A great limpid opal, in whose bosom were reflected the white rocks and tall forests of the hill-summit, every pebble, every leaf, hanging from the shore-line, as perfect in the reflection as in the reality. Oh, this was surely a morning to lose all sight of the border-land between the Land of Everyday and the Land of Faery! This was the Reservoir, made by the hand of God to store water, cool, clear, and wonderful, for man’s use. Betsy’s delight grew in thrills as she settled herself under an overhanging rock, to take in the marvel of it.

“Now, Van, you can turn yourself upside down and inside out. There’s a squirrel! You may chase him, if you want to, and there’s a butterfly, and you may chase him, too. Only don’t go off and leave me.”

What a morning that was! Every minute full of new delights, and all too short. Hunger pressed them at an early hour to take their nooning, and they refreshed themselves with the contents of the basket, and drank tin cups of nectar from the opalescent pool. Van sat up and begged and did every trick he knew in payment for the largess with which Betsy rewarded him. He even risked his life doing “Dead Dog,” for he did it in the face of a piece of doughnut, and with such absolute abandon that he started rolling down the bank, and was only saved from being really a dead dog, or rather, a wet one, by Betsy, who clutched him just as he was going over the edge.

A thin film of gray had drawn itself over the sky until the gold was all gone, and the sun had quite disappeared.
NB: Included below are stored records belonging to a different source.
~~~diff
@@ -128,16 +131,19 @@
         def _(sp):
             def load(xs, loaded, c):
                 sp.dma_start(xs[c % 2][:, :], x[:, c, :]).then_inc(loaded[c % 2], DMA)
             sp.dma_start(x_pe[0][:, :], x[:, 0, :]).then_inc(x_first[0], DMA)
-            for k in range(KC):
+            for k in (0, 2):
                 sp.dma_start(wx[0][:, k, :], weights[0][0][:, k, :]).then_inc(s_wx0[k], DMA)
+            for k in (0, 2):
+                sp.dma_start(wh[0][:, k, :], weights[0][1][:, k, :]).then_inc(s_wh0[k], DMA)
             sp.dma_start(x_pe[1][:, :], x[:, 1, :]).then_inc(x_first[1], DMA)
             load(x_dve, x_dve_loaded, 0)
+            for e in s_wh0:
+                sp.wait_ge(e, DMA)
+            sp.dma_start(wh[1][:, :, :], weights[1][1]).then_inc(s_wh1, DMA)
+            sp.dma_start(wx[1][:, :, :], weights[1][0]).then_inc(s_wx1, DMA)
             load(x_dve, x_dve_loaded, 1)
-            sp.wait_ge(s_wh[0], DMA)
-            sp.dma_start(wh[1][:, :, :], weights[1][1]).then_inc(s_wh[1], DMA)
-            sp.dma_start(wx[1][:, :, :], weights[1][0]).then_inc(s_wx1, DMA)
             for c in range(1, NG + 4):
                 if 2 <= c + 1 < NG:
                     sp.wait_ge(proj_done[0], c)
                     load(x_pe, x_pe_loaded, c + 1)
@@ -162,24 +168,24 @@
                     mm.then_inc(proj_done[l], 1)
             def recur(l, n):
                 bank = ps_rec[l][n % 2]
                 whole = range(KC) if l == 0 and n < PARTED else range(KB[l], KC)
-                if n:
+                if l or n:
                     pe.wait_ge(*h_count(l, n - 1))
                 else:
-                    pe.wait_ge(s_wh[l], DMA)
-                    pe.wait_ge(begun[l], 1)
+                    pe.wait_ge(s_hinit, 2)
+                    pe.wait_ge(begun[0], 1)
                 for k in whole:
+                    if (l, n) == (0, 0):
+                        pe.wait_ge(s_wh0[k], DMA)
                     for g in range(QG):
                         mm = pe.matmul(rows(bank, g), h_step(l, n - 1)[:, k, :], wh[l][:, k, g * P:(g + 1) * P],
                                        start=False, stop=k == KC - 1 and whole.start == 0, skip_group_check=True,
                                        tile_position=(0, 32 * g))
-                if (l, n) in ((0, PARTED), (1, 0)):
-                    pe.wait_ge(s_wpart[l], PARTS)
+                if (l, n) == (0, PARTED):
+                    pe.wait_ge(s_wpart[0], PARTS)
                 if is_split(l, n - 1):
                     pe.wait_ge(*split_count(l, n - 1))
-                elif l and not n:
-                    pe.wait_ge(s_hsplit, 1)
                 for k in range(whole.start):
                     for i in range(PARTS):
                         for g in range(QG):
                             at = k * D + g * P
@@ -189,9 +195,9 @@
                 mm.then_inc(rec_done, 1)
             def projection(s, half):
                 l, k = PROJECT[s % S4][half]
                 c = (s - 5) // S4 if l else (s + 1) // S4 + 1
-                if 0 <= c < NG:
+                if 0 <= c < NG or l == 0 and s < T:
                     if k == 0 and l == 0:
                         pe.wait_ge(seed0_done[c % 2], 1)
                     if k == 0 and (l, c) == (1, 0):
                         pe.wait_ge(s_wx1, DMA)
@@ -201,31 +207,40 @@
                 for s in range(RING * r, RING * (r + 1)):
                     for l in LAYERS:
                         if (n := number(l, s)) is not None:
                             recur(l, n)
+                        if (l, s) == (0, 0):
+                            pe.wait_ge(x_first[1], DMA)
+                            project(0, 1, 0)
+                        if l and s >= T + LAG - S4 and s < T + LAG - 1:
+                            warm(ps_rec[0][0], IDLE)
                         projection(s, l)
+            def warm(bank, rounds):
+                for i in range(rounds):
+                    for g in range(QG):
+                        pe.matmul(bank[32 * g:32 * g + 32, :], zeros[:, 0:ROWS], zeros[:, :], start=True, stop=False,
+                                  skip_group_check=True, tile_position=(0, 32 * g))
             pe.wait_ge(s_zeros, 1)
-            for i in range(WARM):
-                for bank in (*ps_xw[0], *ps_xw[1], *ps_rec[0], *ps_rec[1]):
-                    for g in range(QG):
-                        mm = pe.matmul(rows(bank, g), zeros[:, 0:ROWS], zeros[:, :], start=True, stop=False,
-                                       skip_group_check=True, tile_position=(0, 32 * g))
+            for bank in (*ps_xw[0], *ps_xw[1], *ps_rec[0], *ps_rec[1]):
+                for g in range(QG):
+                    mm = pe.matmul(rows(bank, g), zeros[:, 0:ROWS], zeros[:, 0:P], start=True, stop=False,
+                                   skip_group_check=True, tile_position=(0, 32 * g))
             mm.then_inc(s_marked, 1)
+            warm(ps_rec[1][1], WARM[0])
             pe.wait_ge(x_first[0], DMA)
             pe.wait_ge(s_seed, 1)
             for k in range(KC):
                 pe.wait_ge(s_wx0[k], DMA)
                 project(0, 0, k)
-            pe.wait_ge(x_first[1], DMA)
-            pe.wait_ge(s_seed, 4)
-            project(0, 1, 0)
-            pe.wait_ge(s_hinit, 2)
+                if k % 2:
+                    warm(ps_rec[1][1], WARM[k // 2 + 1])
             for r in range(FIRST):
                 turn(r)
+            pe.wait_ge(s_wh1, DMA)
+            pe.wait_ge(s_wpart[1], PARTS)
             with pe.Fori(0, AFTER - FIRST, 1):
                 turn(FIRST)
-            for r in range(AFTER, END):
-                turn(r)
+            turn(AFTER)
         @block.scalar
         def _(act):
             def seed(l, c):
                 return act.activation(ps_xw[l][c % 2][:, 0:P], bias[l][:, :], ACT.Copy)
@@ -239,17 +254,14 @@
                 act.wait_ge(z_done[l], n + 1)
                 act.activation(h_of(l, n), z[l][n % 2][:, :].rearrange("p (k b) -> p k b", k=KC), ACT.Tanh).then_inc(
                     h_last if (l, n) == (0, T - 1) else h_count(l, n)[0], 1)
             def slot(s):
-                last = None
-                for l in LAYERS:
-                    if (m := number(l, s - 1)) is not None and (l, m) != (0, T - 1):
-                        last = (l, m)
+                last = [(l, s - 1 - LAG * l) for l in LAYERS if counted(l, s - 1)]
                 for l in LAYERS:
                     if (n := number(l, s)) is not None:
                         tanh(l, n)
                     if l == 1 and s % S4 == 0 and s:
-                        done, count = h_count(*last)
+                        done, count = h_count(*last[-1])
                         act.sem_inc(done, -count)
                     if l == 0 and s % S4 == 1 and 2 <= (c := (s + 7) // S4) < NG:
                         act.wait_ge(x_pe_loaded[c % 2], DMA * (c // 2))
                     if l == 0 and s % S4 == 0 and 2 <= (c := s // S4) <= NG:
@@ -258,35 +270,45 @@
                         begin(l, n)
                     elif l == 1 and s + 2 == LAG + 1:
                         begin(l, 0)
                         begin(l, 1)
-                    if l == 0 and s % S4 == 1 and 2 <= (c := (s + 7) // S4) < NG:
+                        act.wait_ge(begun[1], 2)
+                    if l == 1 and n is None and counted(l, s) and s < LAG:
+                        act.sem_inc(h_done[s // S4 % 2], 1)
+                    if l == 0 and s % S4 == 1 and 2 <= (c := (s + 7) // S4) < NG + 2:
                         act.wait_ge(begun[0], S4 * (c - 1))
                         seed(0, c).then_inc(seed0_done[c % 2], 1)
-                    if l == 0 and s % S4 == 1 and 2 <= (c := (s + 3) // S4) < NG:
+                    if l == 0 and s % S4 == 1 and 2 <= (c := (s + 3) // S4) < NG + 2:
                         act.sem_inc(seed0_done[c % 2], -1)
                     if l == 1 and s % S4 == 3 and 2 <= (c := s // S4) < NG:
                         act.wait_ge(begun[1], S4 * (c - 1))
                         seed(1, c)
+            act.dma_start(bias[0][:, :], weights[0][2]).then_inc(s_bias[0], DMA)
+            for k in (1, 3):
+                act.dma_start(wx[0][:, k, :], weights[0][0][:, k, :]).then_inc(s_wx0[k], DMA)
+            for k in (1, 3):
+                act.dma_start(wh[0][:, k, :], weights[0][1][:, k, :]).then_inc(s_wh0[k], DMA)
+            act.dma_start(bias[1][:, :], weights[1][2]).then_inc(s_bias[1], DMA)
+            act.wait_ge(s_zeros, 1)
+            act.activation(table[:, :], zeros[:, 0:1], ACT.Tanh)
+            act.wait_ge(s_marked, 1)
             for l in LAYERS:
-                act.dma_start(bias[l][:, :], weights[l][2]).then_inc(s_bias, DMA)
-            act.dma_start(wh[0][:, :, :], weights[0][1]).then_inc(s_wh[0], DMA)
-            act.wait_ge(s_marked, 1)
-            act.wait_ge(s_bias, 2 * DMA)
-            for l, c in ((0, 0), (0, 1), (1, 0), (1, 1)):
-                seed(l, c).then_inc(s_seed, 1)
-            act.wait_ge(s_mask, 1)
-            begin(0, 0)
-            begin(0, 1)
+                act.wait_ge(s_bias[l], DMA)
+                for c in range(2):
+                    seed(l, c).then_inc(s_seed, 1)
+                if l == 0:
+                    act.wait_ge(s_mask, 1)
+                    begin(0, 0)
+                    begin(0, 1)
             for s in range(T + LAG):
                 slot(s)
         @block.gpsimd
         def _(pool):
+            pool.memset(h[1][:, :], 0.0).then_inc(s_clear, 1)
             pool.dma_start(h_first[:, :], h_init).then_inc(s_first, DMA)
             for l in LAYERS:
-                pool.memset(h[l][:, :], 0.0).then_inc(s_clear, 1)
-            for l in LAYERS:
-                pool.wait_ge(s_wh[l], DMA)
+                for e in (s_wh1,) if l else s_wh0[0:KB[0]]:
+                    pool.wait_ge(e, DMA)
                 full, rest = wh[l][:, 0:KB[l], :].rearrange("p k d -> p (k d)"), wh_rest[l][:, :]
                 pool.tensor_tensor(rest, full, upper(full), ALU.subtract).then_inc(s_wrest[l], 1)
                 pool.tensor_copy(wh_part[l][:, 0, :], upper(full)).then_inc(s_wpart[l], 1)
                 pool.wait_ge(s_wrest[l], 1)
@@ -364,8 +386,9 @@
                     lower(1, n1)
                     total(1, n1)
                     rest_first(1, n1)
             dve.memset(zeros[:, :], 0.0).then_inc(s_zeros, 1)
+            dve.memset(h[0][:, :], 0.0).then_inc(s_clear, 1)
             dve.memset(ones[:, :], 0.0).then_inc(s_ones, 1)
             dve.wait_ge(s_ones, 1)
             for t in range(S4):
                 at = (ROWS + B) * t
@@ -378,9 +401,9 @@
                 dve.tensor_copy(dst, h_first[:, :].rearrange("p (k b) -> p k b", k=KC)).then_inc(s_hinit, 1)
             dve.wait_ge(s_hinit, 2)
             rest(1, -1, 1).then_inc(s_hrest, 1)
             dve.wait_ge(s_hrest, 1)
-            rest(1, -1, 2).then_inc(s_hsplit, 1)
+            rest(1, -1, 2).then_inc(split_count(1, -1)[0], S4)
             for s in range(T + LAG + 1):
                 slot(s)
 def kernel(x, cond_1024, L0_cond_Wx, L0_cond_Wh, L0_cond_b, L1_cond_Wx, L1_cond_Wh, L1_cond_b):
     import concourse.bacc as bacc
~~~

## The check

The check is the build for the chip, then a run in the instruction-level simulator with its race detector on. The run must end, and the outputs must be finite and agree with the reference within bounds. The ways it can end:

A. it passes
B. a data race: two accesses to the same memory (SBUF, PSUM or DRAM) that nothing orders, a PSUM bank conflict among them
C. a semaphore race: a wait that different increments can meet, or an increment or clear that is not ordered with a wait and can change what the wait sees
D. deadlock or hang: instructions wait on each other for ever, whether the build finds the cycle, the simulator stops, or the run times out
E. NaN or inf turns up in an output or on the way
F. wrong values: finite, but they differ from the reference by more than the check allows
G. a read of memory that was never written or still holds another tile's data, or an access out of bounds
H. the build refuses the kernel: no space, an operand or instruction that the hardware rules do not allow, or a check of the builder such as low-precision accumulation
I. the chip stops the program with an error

The air had grown hot and breathless.

“I think I’ll take a rest,” said Betsy at last. “It’s as still as anything up here.”

She curled herself up in a grassy hollow where the early sun had dried the dew, and Van also curled himself comfortably on her skirt, and was soon in the Happy Hunting Ground of Dreams.

A strange stillness settled over the place; nothing stirred save an uneasy bird in the thicket across the pool; the pool itself became a gray pearl in a setting of silence. Everything in the world seemed asleep, and Betsy caught the general drowsiness, closed her eyes, and passed off into visions of Elfland.

Presently she awoke. She felt a curious sensation, as if some one was watching her. Van gave a low growl. She rose to her knees, looked around, and saw a man looking down at her.

Suddenly her heart stood still, and her breath caught in her throat. She looked again.

“Hullo, Bet!”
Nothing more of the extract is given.